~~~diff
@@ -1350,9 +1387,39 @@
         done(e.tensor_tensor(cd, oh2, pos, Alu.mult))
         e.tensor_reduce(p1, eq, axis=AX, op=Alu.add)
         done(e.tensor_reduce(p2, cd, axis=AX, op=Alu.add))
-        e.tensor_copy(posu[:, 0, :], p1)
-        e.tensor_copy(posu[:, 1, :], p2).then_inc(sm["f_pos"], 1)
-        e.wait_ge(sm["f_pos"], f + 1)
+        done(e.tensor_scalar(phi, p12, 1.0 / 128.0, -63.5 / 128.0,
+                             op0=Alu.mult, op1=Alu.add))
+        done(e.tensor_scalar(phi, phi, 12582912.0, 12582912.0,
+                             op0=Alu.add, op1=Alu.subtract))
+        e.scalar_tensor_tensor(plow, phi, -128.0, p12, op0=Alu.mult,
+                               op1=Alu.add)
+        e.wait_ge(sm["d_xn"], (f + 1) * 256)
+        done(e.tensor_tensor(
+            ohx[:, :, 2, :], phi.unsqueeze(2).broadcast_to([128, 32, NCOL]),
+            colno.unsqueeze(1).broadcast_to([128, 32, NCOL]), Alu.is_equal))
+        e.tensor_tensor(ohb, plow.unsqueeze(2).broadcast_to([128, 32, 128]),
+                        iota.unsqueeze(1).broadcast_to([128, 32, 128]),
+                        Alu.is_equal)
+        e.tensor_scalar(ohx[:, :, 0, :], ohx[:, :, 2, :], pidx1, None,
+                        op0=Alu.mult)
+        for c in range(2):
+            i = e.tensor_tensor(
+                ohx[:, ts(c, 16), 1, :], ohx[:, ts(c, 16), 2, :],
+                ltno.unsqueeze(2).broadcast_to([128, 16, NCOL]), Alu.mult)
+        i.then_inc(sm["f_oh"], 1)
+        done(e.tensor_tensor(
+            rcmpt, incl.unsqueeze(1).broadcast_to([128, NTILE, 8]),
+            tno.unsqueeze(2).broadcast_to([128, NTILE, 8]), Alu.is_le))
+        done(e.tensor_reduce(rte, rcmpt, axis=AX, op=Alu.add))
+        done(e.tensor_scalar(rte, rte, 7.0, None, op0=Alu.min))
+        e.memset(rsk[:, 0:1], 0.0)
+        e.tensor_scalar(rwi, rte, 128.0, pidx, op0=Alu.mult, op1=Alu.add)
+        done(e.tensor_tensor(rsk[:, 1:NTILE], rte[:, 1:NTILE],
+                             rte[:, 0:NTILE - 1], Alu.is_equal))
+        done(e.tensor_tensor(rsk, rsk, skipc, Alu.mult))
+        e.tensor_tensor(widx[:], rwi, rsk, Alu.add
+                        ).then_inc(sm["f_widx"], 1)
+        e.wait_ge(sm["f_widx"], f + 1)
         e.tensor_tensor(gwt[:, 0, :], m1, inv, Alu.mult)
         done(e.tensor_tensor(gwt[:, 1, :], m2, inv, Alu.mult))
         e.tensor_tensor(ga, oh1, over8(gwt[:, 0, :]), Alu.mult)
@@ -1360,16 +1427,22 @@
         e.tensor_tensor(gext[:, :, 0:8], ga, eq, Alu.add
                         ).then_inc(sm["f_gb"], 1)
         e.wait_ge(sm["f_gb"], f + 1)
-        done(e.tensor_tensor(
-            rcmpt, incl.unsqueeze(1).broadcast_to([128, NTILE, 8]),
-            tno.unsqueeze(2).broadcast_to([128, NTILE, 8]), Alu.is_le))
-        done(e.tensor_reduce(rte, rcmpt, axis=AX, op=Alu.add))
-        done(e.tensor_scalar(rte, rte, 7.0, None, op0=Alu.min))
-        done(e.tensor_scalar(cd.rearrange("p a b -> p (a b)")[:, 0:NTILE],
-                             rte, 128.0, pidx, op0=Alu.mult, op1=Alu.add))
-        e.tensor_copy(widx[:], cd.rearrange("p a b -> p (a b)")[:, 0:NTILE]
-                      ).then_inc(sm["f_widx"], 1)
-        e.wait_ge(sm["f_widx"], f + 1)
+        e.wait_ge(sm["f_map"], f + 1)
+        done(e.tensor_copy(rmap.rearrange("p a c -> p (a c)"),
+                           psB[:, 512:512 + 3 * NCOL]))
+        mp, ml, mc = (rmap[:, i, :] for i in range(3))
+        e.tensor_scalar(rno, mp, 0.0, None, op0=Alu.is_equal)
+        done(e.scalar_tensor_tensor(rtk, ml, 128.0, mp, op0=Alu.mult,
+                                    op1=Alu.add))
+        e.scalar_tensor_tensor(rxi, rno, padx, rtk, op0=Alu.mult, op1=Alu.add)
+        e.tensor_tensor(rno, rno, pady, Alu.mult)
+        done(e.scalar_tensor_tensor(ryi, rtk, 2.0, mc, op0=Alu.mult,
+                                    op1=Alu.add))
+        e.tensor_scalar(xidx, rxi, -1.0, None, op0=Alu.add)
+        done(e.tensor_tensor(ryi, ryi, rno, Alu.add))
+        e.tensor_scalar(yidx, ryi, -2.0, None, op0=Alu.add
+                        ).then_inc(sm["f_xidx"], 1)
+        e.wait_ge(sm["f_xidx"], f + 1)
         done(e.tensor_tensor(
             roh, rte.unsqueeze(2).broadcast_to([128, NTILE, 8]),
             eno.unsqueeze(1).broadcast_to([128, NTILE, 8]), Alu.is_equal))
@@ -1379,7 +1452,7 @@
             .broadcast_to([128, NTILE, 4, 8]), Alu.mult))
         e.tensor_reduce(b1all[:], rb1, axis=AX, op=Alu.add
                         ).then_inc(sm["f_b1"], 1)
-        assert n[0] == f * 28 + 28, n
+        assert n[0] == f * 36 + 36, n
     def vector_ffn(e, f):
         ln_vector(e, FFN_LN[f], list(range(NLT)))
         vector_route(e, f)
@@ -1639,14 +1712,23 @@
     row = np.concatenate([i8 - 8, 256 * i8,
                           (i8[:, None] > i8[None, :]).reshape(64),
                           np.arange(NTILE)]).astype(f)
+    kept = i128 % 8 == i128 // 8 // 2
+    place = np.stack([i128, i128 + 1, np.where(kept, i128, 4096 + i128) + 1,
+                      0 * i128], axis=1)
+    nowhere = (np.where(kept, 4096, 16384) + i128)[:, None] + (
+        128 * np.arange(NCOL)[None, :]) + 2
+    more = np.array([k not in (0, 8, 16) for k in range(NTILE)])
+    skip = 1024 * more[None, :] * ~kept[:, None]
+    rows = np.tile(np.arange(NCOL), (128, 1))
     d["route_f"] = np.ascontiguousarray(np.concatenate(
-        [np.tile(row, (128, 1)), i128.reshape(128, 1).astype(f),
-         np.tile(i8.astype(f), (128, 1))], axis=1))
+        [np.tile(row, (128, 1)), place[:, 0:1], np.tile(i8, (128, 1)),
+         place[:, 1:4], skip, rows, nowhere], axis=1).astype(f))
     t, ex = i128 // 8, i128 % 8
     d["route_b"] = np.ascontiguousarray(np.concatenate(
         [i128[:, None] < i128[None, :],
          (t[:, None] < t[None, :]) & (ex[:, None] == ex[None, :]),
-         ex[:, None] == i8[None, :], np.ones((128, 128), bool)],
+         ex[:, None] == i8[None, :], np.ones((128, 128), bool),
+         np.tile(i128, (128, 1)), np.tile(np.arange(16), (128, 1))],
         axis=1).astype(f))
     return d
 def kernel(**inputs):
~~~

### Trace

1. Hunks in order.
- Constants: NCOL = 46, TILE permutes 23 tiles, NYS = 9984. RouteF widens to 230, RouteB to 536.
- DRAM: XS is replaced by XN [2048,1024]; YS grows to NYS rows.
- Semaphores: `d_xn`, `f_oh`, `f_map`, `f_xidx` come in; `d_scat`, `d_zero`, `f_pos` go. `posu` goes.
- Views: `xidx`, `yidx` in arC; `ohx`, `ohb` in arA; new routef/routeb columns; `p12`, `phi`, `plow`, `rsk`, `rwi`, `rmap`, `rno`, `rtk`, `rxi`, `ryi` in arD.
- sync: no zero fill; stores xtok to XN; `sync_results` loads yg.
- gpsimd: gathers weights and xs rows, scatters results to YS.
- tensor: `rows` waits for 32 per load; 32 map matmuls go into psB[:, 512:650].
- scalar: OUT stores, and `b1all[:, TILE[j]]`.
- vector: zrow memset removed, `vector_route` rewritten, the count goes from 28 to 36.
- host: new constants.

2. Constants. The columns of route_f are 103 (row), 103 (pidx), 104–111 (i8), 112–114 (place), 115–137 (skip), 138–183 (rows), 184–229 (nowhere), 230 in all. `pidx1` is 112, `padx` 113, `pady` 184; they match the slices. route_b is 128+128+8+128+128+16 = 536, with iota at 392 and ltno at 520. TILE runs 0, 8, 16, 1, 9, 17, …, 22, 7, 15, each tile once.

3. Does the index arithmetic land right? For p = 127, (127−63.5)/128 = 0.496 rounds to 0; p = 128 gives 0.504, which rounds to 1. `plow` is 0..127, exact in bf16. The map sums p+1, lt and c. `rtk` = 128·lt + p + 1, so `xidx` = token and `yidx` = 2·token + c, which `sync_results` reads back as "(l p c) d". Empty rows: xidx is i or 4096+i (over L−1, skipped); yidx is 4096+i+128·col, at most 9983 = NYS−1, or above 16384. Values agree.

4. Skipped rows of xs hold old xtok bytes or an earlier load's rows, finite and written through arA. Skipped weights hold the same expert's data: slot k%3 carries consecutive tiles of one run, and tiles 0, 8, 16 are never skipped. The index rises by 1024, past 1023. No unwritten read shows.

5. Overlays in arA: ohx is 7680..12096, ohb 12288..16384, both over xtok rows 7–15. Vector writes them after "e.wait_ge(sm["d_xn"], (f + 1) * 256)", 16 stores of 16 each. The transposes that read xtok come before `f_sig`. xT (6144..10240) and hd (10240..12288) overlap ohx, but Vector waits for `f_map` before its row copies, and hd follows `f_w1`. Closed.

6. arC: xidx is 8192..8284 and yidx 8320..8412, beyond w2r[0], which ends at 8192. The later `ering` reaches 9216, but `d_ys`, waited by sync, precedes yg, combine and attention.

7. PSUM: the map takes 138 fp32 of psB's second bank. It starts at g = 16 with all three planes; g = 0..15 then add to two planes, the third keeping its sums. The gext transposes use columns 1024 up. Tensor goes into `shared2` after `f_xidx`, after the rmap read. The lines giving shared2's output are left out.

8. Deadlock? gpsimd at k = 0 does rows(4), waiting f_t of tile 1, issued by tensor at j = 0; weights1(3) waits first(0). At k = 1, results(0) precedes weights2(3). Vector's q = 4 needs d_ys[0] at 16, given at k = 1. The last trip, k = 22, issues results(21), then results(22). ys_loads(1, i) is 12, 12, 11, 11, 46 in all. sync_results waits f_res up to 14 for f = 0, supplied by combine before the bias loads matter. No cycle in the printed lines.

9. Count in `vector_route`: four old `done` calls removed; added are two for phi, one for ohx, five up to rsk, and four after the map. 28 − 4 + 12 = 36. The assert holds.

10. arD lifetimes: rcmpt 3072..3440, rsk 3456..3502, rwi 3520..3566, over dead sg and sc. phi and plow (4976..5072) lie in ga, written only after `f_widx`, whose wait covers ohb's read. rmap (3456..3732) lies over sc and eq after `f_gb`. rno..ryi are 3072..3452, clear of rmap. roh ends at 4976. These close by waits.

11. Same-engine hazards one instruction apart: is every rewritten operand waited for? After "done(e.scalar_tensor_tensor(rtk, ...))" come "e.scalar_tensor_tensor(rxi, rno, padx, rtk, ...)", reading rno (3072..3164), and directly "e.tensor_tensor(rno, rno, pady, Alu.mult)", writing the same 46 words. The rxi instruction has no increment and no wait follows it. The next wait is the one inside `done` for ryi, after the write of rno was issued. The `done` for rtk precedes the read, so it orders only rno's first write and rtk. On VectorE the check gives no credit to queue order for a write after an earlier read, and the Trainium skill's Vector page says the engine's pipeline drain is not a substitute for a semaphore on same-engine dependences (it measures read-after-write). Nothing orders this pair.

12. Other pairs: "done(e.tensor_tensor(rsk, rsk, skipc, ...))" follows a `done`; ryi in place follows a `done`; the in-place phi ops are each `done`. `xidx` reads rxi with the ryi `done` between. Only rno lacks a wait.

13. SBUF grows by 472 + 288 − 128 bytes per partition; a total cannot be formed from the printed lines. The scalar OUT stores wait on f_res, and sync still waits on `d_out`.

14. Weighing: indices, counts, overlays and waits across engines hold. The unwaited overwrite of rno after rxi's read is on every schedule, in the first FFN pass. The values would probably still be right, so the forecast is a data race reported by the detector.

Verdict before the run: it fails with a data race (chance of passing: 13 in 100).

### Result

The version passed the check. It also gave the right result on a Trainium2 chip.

- **What you need to do**
Produce a word-for-word copy of everything above from the line holding "- Constants: NCOL" down to the line holding "5. Overlays in", with both of those lines kept.

- **Exercise response**
- Constants: NCOL = 46, TILE permutes 23 tiles, NYS = 9984. RouteF widens to 230, RouteB to 536.
- DRAM: XS is replaced by XN [2048,1024]; YS grows to NYS rows.
- Semaphores: `d_xn`, `f_oh`, `f_map`, `f_xidx` come in; `d_scat`, `d_zero`, `f_pos` go. `posu` goes.
- Views: `xidx`, `yidx` in arC; `ohx`, `ohb` in arA; new routef/routeb columns; `p12`, `phi`, `plow`, `rsk`, `rwi`, `rmap`, `rno`, `rtk`, `rxi`, `ryi` in arD.
- sync: no zero fill; stores xtok to XN; `sync_results` loads yg.
- gpsimd: gathers weights and xs rows, scatters results to YS.
- tensor: `rows` waits for 32 per load; 32 map matmuls go into psB[:, 512:650].
- scalar: OUT stores, and `b1all[:, TILE[j]]`.
- vector: zrow memset removed, `vector_route` rewritten, the count goes from 28 to 36.
- host: new constants.

2. Constants. The columns of route_f are 103 (row), 103 (pidx), 104–111 (i8), 112–114 (place), 115–137 (skip), 138–183 (rows), 184–229 (nowhere), 230 in all. `pidx1` is 112, `padx` 113, `pady` 184; they match the slices. route_b is 128+128+8+128+128+16 = 536, with iota at 392 and ltno at 520. TILE runs 0, 8, 16, 1, 9, 17, …, 22, 7, 15, each tile once.

3. Does the index arithmetic land right? For p = 127, (127−63.5)/128 = 0.496 rounds to 0; p = 128 gives 0.504, which rounds to 1. `plow` is 0..127, exact in bf16. The map sums p+1, lt and c. `rtk` = 128·lt + p + 1, so `xidx` = token and `yidx` = 2·token + c, which `sync_results` reads back as "(l p c) d". Empty rows: xidx is i or 4096+i (over L−1, skipped); yidx is 4096+i+128·col, at most 9983 = NYS−1, or above 16384. Values agree.

4. Skipped rows of xs hold old xtok bytes or an earlier load's rows, finite and written through arA. Skipped weights hold the same expert's data: slot k%3 carries consecutive tiles of one run, and tiles 0, 8, 16 are never skipped. The index rises by 1024, past 1023. No unwritten read shows.

5. Overlays in arA: ohx is 7680..12096, ohb 12288..16384, both over xtok rows 7–15. Vector writes them after "e.wait_ge(sm["d_xn"], (f + 1) * 256)", 16 stores of 16 each. The transposes that read xtok come before `f_sig`. xT (6144..10240) and hd (10240..12288) overlap ohx, but Vector waits for `f_map` before its row copies, and hd follows `f_w1`. Closed.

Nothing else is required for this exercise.